# Record set

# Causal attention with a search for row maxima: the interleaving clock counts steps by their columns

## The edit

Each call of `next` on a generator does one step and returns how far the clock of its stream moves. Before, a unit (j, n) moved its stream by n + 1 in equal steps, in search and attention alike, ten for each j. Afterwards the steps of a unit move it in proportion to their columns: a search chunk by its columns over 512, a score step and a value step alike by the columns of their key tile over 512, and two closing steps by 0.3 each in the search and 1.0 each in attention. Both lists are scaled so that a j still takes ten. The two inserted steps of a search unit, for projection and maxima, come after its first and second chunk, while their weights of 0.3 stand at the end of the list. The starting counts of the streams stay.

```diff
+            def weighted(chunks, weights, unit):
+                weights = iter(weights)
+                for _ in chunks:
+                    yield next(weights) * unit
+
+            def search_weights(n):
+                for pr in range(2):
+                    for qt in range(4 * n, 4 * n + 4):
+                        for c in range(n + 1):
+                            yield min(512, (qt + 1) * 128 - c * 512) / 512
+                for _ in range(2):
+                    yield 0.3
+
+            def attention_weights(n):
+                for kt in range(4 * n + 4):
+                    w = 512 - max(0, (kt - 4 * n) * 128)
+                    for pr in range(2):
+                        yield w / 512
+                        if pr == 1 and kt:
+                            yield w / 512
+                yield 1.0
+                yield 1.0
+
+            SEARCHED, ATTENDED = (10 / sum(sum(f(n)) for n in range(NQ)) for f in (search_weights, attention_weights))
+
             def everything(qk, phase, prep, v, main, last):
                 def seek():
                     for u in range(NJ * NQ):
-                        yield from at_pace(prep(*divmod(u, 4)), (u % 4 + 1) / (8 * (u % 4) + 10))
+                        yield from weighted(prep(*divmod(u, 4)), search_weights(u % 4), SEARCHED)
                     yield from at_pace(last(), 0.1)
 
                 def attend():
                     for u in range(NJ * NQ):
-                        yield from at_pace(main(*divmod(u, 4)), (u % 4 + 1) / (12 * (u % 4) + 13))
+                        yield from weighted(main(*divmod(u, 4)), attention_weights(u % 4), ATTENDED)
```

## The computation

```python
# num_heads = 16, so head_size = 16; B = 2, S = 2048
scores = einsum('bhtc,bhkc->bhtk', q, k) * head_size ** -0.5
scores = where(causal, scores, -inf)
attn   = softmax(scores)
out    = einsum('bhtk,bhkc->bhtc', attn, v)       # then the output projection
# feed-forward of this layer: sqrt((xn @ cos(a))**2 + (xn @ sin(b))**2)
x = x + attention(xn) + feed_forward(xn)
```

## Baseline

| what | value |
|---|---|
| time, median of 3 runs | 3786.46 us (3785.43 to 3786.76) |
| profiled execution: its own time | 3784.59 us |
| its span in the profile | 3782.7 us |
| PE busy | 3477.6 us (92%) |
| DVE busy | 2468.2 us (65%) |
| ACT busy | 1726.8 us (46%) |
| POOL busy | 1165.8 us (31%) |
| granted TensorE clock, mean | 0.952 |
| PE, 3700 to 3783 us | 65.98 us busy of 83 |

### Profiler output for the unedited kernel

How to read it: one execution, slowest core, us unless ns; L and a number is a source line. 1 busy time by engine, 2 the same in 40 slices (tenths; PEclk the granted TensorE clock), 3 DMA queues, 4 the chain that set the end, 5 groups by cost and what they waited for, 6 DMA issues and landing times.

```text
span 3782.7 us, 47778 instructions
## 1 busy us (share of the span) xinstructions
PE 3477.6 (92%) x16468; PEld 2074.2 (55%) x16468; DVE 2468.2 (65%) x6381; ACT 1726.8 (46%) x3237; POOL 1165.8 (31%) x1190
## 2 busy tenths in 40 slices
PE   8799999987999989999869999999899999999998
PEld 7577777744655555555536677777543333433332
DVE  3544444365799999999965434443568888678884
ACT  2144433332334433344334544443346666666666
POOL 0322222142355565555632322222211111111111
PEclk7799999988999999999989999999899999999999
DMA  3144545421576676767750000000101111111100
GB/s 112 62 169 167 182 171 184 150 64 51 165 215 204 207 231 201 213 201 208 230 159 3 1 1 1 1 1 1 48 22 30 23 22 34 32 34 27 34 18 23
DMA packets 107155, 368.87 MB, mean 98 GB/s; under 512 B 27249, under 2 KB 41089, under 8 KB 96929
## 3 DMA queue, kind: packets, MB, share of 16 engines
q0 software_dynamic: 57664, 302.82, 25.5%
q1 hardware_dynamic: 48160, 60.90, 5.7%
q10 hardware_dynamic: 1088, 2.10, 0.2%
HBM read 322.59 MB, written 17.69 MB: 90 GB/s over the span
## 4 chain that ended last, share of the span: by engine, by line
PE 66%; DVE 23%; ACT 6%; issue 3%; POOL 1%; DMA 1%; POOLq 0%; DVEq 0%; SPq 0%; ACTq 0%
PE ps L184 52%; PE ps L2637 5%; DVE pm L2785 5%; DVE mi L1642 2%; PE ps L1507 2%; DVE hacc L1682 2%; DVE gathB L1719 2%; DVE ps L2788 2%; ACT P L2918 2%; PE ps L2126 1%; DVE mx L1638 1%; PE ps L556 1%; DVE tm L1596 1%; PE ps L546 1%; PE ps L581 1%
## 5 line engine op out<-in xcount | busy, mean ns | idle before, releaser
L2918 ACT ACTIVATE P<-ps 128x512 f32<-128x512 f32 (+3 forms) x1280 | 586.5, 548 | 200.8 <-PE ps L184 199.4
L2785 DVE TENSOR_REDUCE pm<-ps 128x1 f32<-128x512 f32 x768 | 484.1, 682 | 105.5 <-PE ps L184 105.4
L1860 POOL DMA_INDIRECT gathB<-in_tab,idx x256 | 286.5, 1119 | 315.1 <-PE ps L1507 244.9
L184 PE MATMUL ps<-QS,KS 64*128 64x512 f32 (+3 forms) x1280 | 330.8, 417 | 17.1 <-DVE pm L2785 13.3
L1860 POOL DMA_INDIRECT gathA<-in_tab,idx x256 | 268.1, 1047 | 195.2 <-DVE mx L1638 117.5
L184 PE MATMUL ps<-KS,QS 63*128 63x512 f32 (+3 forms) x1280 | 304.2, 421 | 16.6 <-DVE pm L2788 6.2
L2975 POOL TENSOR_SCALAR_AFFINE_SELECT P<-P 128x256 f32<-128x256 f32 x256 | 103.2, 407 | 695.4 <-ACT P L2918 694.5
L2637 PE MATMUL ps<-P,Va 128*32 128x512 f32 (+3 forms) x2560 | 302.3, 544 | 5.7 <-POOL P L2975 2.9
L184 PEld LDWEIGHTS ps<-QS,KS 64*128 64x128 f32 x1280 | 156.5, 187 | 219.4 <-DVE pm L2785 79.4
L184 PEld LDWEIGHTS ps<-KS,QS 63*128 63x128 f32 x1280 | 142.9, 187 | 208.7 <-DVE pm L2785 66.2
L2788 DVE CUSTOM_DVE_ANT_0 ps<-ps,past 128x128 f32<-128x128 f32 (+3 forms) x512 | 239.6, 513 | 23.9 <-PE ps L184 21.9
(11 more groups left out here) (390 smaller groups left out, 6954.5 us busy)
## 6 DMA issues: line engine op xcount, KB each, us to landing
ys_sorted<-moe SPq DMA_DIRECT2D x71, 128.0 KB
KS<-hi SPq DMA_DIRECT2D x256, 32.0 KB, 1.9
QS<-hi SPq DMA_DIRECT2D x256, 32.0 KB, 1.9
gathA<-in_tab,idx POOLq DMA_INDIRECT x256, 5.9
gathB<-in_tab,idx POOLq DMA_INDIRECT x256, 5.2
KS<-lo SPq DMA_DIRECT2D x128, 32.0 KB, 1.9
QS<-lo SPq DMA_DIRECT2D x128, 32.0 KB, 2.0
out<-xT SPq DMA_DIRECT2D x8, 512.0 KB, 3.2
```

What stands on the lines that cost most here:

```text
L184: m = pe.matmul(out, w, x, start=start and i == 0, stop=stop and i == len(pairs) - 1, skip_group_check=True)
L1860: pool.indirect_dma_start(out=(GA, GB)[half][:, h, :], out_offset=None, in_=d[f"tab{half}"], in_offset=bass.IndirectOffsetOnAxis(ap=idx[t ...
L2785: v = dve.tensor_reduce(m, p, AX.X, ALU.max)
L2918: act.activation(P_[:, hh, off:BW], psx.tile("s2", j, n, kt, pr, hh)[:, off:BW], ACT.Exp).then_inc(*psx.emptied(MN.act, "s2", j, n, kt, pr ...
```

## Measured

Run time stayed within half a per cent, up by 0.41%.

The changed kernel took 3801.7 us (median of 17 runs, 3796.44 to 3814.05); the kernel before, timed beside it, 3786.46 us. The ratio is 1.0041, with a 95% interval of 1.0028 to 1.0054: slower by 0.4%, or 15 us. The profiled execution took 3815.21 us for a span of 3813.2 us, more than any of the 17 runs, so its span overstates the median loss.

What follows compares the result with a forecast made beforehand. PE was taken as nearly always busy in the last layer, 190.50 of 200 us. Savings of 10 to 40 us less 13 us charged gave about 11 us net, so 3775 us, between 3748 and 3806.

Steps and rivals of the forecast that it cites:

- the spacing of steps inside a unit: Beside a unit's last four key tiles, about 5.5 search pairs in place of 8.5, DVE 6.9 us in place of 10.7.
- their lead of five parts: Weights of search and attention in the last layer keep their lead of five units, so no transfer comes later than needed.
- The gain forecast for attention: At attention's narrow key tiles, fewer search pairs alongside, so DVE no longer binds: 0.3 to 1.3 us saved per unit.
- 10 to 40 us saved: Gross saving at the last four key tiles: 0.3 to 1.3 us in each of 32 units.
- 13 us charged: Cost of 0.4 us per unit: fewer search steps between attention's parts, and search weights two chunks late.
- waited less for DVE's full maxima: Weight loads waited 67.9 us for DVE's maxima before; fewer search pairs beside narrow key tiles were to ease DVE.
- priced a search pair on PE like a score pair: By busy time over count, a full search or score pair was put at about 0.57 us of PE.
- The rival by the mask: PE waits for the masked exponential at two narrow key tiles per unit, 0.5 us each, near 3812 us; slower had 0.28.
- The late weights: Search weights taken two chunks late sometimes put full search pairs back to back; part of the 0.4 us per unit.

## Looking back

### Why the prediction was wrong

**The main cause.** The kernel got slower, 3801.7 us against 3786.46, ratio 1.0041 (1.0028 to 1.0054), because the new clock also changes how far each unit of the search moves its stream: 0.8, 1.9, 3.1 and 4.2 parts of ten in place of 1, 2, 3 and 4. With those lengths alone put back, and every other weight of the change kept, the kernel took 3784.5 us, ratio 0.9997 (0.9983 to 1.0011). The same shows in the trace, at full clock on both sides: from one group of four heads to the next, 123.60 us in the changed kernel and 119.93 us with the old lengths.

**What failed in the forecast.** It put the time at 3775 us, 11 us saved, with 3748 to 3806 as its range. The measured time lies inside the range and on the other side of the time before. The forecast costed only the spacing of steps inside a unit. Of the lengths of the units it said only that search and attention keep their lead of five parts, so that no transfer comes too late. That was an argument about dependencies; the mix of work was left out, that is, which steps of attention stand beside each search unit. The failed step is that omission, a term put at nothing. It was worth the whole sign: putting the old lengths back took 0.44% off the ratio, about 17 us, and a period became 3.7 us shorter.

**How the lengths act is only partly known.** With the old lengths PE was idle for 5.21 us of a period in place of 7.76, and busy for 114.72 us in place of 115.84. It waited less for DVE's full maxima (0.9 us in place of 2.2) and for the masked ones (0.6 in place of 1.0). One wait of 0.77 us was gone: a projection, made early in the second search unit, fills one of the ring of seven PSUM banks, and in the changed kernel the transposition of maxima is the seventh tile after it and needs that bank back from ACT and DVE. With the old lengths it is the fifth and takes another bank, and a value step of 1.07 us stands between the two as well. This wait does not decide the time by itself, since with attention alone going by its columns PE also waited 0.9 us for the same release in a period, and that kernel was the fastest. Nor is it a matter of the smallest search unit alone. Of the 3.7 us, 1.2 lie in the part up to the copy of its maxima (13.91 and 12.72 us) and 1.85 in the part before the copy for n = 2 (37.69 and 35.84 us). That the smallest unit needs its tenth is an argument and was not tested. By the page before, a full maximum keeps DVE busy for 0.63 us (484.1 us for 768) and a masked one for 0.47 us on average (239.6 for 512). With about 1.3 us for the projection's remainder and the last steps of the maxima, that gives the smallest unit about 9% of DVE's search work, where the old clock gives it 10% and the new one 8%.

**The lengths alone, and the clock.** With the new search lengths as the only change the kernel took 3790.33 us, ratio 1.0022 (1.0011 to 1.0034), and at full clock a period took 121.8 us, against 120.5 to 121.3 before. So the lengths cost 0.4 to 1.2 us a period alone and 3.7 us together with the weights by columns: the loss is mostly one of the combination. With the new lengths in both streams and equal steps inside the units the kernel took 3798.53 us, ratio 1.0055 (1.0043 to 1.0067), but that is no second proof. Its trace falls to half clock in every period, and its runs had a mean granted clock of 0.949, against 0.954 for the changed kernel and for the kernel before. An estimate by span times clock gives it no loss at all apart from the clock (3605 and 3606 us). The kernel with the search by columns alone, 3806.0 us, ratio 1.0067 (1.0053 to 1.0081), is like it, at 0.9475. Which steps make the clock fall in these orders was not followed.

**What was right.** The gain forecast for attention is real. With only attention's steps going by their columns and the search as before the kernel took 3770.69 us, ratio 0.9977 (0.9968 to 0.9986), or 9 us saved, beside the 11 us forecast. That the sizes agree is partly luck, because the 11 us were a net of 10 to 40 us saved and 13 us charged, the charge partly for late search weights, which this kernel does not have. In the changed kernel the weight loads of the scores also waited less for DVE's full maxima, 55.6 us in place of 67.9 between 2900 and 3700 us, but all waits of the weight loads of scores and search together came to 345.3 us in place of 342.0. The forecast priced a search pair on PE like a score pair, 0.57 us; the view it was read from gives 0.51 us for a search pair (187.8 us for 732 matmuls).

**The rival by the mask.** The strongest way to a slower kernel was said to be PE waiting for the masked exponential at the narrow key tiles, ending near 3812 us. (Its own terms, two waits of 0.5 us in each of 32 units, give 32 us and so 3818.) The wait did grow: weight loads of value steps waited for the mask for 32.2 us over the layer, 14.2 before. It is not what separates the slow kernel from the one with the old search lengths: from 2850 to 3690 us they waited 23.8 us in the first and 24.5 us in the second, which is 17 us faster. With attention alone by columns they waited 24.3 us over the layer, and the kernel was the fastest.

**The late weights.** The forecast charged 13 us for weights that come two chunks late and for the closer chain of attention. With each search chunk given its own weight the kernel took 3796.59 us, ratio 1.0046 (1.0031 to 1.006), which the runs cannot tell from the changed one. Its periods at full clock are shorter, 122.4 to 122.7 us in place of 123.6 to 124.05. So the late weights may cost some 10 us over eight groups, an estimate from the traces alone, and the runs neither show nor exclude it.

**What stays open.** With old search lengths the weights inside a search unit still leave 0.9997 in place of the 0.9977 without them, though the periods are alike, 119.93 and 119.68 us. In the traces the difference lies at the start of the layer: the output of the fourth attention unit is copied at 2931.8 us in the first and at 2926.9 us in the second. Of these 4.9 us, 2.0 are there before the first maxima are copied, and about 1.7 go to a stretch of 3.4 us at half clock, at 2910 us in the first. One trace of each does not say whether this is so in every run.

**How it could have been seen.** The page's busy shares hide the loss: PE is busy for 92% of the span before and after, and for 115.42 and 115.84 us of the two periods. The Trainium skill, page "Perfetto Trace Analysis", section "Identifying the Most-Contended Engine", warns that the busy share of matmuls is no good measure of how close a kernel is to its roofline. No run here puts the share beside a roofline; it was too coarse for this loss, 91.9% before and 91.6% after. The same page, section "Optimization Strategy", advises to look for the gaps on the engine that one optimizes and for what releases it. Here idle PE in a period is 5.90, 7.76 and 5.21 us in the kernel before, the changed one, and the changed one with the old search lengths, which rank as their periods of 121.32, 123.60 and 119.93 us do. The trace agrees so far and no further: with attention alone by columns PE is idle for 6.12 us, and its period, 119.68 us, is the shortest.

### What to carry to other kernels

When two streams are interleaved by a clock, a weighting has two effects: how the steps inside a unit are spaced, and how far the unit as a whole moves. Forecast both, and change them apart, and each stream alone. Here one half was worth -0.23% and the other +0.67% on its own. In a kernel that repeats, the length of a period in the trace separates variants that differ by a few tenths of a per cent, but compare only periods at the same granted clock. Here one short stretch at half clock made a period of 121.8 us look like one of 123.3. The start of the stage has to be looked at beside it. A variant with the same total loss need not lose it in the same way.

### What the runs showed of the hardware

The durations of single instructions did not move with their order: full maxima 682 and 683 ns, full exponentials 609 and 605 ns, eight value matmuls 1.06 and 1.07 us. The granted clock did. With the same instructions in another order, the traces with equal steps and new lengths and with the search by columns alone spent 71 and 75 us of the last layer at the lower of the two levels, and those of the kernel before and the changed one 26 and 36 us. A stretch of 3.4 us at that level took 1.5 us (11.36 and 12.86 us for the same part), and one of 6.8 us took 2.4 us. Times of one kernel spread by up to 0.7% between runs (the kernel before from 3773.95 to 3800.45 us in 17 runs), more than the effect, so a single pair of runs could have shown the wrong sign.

# Task prompt
Once you have found every line in the listing that holds the string "packets", copy each of them.

# Exercise output
DMA packets 107155, 368.87 MB, mean 98 GB/s; under 512 B 27249, under 2 KB 41089, under 8 KB 96929
## 3 DMA queue, kind: packets, MB, share of 16 engines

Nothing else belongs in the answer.